Superficial to the stratum spinosum is the stratum granulosum (granular layer). This is the most superficial layer of the epidermis in which all the cells still possess a nucleus. The stratum granulosum consists of keratinocytes that have moved out of the stratum spinosum. By the time cells reach this layer, they have begun to manufacture large quantities of the proteins keratohyalin and keratin. Keratohyalin accumulates in electron dense keratohyalin granules. These granules form an intracellular matrix that surrounds the keratin filaments. Cells of this layer also contain membrane-bound granules that release their contents by exocytosis, which forms sheets of a lipid-rich substance that begins to coat the cells of the stratum granulosum. In more superficial layers, this substance forms a complete water resistant layer around the cells that protects the epidermis, but also prevents the diffusion of nutrients and wastes into and out of the cells. As a result, cells in the more superficial layers of the epidermis die.

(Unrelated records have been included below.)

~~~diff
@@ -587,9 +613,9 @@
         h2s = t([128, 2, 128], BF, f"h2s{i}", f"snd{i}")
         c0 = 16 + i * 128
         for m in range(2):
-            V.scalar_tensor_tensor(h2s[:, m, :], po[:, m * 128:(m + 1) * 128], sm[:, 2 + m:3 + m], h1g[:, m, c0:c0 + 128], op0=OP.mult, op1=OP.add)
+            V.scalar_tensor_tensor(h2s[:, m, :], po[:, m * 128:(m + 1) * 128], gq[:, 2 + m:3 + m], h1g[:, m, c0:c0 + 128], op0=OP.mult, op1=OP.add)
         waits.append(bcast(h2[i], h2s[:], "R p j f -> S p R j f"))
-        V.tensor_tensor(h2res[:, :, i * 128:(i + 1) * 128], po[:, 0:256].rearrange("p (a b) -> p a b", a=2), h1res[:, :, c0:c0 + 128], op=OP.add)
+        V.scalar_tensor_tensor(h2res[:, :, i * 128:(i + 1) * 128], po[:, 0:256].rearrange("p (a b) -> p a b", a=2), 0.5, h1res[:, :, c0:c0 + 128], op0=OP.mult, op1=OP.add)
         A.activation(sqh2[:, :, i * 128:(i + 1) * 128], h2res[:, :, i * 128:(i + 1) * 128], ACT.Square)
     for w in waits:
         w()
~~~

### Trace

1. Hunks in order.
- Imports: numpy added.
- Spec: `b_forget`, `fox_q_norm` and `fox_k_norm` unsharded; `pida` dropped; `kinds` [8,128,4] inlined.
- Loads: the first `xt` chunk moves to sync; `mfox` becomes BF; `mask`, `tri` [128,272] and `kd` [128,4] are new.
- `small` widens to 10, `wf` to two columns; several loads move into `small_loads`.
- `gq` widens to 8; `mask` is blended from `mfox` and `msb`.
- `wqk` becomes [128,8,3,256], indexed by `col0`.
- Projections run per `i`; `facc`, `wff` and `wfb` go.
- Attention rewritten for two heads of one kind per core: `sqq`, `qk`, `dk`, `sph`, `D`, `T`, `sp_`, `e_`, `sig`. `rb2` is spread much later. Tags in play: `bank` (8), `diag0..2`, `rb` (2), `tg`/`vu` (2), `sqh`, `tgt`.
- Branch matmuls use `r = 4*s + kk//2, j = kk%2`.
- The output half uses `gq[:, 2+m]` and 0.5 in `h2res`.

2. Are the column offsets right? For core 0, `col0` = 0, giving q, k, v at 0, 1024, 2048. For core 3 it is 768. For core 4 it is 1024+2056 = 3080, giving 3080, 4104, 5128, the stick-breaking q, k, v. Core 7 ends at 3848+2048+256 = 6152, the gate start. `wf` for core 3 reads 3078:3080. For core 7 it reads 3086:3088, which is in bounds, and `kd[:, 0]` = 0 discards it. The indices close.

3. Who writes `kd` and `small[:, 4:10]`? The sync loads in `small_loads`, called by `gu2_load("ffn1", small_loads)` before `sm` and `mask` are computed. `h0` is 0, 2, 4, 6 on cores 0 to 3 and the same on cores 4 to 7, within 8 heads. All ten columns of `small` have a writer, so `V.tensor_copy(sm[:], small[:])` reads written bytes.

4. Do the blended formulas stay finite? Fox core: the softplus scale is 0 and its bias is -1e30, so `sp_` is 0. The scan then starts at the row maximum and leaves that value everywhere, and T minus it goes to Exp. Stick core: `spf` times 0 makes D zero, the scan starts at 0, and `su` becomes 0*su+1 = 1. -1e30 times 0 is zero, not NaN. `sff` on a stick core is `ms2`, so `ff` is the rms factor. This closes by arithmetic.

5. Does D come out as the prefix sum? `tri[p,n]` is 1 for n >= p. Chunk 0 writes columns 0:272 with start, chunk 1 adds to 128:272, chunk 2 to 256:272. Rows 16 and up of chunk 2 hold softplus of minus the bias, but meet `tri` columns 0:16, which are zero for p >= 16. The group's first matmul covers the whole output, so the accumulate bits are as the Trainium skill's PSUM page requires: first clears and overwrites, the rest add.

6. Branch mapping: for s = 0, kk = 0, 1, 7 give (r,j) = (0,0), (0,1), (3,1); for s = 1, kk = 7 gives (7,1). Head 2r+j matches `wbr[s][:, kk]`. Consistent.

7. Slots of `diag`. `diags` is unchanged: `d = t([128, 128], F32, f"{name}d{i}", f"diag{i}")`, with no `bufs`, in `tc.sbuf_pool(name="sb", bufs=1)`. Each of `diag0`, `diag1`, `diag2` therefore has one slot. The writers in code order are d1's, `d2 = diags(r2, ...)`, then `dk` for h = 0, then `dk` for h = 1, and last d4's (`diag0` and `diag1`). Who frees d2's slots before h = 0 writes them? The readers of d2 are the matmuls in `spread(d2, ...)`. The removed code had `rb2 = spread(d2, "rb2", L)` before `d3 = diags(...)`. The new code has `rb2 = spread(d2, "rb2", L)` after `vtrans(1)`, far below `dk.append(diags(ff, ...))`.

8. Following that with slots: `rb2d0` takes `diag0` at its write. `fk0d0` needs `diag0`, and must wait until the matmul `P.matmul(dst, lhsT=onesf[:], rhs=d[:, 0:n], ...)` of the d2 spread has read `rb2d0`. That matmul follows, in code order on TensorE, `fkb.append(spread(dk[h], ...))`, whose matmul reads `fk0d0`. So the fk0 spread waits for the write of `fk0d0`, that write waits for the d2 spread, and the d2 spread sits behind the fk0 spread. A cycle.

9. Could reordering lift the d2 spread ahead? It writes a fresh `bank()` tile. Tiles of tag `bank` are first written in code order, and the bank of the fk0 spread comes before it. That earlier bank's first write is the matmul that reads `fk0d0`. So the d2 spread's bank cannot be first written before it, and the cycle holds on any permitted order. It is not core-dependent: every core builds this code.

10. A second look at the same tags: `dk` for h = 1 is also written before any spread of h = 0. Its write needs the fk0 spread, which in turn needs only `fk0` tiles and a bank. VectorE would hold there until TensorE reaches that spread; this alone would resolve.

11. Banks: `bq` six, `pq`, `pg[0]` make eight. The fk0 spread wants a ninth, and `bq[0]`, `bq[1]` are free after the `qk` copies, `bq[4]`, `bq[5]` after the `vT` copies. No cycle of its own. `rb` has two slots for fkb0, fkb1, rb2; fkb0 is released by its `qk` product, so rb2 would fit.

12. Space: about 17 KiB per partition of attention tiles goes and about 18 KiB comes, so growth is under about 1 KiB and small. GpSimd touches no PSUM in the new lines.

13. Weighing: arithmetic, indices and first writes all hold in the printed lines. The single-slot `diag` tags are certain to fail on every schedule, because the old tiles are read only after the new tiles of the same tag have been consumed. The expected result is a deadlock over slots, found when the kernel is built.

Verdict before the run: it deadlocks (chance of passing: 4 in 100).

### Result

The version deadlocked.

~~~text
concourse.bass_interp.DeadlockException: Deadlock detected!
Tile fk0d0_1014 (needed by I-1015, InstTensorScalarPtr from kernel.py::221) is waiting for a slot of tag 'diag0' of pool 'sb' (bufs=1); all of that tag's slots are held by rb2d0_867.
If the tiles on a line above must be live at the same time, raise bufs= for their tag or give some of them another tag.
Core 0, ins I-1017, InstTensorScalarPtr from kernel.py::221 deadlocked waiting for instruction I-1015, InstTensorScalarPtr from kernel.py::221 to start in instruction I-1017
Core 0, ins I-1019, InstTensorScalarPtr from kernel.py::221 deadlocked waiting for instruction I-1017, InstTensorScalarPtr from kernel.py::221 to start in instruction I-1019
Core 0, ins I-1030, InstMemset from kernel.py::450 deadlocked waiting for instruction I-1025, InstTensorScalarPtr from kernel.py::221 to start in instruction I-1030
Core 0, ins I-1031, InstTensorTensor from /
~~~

Environmental factors often influence the rate at which keratinocytes synthesize keratohyalin and keratin. Increased friction against the skin, for example, stimulates increased synthesis, thickening the skin and forming a callus (also termed a clavus).

In humans, keratin forms the basic structural component of hair and nails. It is a very versatile material, however, and it also forms the claws of dogs and cats, the horns of cattle and rhinos, the feathers of birds, the scales of snakes, the baleen of whales, and a variety of other interesting epidermal structures.

Stratum Lucidum

The stratum lucidum is a thin zone superficial to the stratum granulosum, seen only in thick skin. Here, the keratinocytes are densely packed with a clear protein named eleidin. The cells have no nuclei or other organelles. This zone has a pale, featureless appearance with indistinct cell boundaries.

Stratum Corneum

The stratum corneum is the most superficial layer of both thick and thin skin. It consists of numerous layers of flattened, dead cells that possess a thickened plasma membrane. These dehydrated cells lack organelles and a nucleus, but still contain many keratin filaments. Because the interconnections established in the stratum spinosum remain intact, the cells of this layer are usually shed in large groups or sheets, rather than individually.

An epithelium containing large amounts of keratin is termed a keratinized or cornified epithelium.

Normally, the stratum corneum is relatively dry, which makes the surface unsuitable for the growth of many microorganisms. Maintenance of this barrier involves coating the surface with the secretions of sebaceous and sweat glands (discussed in a later section). The process of keratinization occurs everywhere on exposed skin surfaces except over the anterior surface of the eyes. Although the stratum corneum is water resistant, it is not waterproof. Water from the interstitial fluids slowly penetrates the surface and evaporates into the surrounding air. This process, called insensible perspiration, accounts for a loss of roughly 500 ml (about 1 pint) of water per day.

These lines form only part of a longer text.